Posted by: Andy at Nov 13, 2009 10:13:49 AM
Vampires are a total absurdity, annoyance, and waste of time. Proof that our cultures have too much prosperity that people can waste their time and thoughts with such drivel.
Posted by: Don at Nov 13, 2009 10:16:29 AM
Don't listen to the people. True Blood is one of the best shows on television today. I've never read the books and have no intention of doing so.
Posted by: Robert S. Porter at Nov 13, 2009 10:19:59 AM
I'd pay good money to see the movie about the man obsessed with cheese studded with raisins.
Posted by: Scoop at Nov 13, 2009 10:23:18 AM
There is indeed an article that compares vampires to gay men.
Posted by: Gopi at Nov 13, 2009 10:25:33 AM
Oh, and (related to your #3)...
Vampires lie, fundamentally, outside of social conventions. They can't participate in such basic social rituals as meals or worship or circadian rhythms (and all that implies about, well, quotidian activity).
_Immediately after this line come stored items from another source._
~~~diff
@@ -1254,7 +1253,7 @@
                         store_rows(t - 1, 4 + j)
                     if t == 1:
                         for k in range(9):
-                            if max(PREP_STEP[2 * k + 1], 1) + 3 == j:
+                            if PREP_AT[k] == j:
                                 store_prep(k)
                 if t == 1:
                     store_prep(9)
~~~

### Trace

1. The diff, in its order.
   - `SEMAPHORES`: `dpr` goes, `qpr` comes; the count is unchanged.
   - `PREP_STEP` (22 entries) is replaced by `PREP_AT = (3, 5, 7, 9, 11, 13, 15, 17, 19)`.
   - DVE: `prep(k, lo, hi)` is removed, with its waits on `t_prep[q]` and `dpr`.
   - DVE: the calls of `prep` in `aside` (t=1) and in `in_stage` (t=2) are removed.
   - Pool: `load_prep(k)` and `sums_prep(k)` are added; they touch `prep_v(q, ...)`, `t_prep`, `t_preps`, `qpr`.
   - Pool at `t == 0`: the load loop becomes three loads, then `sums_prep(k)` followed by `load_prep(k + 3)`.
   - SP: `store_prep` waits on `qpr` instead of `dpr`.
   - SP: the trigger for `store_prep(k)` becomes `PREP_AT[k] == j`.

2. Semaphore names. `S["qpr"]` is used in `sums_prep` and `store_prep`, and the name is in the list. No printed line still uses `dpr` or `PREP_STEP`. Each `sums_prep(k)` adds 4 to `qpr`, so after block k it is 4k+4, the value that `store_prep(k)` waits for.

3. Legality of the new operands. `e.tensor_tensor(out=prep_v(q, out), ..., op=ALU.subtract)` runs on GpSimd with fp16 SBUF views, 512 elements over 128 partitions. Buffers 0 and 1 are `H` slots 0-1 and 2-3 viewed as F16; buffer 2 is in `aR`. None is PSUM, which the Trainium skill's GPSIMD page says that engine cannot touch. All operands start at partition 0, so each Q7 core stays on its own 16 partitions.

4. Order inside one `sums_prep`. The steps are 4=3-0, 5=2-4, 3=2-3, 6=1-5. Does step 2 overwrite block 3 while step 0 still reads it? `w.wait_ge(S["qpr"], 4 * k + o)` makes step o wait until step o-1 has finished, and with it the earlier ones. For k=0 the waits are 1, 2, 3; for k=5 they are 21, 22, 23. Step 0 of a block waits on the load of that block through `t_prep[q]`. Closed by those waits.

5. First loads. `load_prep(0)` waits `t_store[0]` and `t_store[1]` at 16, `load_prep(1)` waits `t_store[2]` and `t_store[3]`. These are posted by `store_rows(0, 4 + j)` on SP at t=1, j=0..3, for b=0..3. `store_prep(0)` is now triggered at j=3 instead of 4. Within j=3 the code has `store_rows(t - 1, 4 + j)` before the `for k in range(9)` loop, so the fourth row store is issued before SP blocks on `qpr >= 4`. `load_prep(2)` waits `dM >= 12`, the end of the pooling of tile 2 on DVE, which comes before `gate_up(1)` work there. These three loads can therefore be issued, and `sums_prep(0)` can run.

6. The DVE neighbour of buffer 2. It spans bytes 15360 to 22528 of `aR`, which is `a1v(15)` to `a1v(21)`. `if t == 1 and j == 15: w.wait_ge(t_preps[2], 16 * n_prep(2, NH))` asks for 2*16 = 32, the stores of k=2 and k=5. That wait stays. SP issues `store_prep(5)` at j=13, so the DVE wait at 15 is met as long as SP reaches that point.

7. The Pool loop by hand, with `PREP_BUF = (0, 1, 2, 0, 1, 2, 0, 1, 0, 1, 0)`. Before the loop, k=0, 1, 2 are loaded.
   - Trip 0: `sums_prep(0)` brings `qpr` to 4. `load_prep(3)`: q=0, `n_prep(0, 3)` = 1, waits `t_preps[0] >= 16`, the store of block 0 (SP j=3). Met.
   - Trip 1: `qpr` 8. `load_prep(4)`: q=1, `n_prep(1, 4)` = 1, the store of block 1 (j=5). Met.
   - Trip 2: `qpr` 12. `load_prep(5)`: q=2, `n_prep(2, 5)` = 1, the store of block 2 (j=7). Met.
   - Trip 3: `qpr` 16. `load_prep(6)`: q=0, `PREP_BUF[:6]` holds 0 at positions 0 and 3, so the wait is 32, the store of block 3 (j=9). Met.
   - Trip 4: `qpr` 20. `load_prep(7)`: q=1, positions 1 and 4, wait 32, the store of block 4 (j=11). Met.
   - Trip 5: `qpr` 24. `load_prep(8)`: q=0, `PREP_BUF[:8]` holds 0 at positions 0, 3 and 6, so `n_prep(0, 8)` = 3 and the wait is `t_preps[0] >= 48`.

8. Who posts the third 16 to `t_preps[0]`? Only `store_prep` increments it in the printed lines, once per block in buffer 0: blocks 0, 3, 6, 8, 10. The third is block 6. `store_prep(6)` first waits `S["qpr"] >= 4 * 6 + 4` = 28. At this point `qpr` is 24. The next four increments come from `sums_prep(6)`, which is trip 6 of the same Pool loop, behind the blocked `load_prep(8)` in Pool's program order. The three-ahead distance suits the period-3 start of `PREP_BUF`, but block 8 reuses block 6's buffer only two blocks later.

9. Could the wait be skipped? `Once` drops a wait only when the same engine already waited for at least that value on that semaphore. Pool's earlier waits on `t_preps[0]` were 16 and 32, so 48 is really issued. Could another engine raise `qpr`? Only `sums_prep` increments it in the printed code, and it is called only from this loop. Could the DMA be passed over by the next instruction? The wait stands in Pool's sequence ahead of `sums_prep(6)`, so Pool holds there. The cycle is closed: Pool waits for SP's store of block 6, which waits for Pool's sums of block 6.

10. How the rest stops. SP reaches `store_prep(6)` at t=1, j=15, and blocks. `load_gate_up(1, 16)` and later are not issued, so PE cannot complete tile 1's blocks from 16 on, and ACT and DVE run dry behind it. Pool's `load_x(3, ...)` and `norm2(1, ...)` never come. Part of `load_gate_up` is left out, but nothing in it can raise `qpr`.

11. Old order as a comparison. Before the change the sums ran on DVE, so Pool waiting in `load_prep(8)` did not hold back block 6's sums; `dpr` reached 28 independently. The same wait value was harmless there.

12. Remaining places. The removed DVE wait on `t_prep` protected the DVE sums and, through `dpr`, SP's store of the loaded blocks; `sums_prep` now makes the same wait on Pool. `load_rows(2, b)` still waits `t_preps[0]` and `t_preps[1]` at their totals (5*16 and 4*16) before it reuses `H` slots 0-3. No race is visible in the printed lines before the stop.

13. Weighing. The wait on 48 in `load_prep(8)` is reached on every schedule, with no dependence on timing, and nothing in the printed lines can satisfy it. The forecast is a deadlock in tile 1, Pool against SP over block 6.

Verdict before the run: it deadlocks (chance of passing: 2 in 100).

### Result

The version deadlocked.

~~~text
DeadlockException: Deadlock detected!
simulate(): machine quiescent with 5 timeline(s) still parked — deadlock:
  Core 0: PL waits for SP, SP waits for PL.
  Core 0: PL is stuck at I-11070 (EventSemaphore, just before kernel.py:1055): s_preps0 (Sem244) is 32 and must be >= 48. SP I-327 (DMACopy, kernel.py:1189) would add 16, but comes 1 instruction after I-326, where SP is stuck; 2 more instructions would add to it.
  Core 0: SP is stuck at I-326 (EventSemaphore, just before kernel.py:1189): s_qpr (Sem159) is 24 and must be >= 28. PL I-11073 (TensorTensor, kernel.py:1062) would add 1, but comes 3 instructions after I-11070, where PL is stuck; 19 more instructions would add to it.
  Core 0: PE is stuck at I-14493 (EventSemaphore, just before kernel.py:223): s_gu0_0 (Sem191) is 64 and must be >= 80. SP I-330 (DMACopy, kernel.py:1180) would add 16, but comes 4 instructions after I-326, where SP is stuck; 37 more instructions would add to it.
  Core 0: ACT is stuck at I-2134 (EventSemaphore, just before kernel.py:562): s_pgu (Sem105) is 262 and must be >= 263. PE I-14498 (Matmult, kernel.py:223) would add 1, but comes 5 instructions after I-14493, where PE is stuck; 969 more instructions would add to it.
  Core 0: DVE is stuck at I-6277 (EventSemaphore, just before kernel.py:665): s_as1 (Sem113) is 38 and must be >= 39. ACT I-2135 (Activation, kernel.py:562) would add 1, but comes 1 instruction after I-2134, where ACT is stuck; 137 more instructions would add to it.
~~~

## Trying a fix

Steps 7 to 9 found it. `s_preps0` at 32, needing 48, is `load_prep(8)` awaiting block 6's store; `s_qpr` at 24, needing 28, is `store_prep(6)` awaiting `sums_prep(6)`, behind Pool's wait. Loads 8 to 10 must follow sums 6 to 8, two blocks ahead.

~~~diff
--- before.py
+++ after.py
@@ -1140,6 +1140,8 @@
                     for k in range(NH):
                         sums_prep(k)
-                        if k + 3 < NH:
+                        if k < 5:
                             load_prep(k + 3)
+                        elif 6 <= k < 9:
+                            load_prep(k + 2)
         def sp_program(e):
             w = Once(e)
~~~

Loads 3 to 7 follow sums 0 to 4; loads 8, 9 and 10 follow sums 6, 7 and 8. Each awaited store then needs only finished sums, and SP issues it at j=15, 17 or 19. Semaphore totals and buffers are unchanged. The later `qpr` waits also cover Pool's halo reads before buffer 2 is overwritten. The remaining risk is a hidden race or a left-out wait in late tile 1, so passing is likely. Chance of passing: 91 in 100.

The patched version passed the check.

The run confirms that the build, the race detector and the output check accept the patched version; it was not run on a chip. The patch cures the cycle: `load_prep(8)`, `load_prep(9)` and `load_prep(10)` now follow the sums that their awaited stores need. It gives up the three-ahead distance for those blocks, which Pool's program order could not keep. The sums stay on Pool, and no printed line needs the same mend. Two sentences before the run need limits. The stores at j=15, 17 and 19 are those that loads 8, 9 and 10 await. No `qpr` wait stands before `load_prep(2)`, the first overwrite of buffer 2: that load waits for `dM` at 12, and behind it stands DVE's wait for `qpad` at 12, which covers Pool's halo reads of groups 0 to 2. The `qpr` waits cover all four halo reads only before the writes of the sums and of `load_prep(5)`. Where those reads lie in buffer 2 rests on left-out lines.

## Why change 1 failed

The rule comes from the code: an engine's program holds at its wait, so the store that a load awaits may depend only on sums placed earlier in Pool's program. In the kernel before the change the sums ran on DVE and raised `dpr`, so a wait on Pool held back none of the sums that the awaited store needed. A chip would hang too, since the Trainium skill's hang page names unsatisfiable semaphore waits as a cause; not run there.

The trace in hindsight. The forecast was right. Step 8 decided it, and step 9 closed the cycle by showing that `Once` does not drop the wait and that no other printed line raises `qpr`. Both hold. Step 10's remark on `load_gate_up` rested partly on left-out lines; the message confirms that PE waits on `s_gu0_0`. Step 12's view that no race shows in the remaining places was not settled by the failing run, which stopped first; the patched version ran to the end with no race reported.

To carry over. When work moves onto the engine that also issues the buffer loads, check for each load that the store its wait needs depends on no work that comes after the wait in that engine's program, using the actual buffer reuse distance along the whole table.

This means, one, that they allow people to tell interesting stories that may be hard to tell with humans; two, they let people test the boundaries of those conventions within the safe space of art, instead of reality; and three, they appeal to the parts of us that want to break those conventions, to live outside them without being subject to the typical punishments for breaking them.
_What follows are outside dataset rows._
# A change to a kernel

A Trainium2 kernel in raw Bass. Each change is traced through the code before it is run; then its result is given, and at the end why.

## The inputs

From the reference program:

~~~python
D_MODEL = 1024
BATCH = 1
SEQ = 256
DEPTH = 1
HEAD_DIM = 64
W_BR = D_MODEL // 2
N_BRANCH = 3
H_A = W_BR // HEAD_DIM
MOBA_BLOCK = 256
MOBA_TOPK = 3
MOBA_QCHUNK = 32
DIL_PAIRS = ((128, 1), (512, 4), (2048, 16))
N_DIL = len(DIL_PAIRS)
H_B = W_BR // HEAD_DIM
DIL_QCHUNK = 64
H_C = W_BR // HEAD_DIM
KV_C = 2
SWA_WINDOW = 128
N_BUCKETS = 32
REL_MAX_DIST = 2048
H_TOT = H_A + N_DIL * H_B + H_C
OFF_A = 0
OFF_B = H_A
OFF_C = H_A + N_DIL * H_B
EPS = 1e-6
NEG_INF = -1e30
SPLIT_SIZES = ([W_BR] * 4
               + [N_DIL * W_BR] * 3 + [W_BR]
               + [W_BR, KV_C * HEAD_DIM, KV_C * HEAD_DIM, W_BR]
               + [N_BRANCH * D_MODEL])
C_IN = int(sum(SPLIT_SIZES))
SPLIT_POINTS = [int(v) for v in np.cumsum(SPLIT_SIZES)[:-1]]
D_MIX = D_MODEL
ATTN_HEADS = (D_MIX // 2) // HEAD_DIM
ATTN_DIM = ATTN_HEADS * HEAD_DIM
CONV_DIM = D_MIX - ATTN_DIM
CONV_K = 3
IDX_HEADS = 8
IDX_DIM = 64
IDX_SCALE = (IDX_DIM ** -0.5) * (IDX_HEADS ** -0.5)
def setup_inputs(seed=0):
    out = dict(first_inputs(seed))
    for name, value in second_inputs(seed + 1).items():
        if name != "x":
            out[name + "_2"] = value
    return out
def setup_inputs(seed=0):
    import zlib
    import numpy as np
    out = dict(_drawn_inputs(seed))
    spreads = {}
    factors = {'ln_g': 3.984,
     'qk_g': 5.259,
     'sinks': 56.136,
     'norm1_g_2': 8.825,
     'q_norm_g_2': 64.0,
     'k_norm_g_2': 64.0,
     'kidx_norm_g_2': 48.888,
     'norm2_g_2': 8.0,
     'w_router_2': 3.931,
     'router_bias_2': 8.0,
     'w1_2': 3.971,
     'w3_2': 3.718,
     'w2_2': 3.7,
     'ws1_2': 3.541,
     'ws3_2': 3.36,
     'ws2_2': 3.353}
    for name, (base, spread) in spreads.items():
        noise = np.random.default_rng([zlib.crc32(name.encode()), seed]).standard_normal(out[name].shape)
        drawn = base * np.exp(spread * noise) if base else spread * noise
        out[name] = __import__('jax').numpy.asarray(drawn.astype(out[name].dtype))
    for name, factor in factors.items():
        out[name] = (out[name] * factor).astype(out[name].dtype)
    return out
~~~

Posted by: Andromeda at Nov 13, 2009 10:31:07 AM
I think the unorthodox answer is the simplest and most convincing one. Also the idea of dangerous or forbidden sex. It's popular for the same reason that a lot of women fantasize about being raped.
Posted by: Will at Nov 13, 2009 10:51:55 AM
seconding stephen's comment. watch LET THE RIGHT ONE IN - however make sure to see it in a theater or that your dvd includes the THEATRICAL english subtitles (unless you are fluent in swedish) as the original dvd release had very poorly written subtitles.
Posted by: ron at Nov 13, 2009 10:59:13 AM
Or alternatively, the problem with all romantic stories is that the heroine and hero must be kept apart until the end. Vampirism provides a motive for this separation, allowing the author to exploit Unresolved Sexual Tension for an audience which lives in the world where many of the traditional romantic comedy reasons are inapplicable (eg modern-day parents in the West don't generally try to marry their daughters off to the villains, nor are they likely to forbid their daughters from marrying someone from the wrong class, nor do we have family feuds as per Romeo and Juliet or Campbells versus McGregors, nor is the hero likely to be kept away from the heroine by a false rumour that she once was found alone with a man). And on top of that, people can try to kill the vampire, for understandable motives, and the vampire is unable to call on the police, offering violence and fear and opportunities for dramatic last minute rescues.
Which is not to say that there are no great successful romantic stories without vampires, just that there are fewer plotting options to achieve the same effects than there were in the past.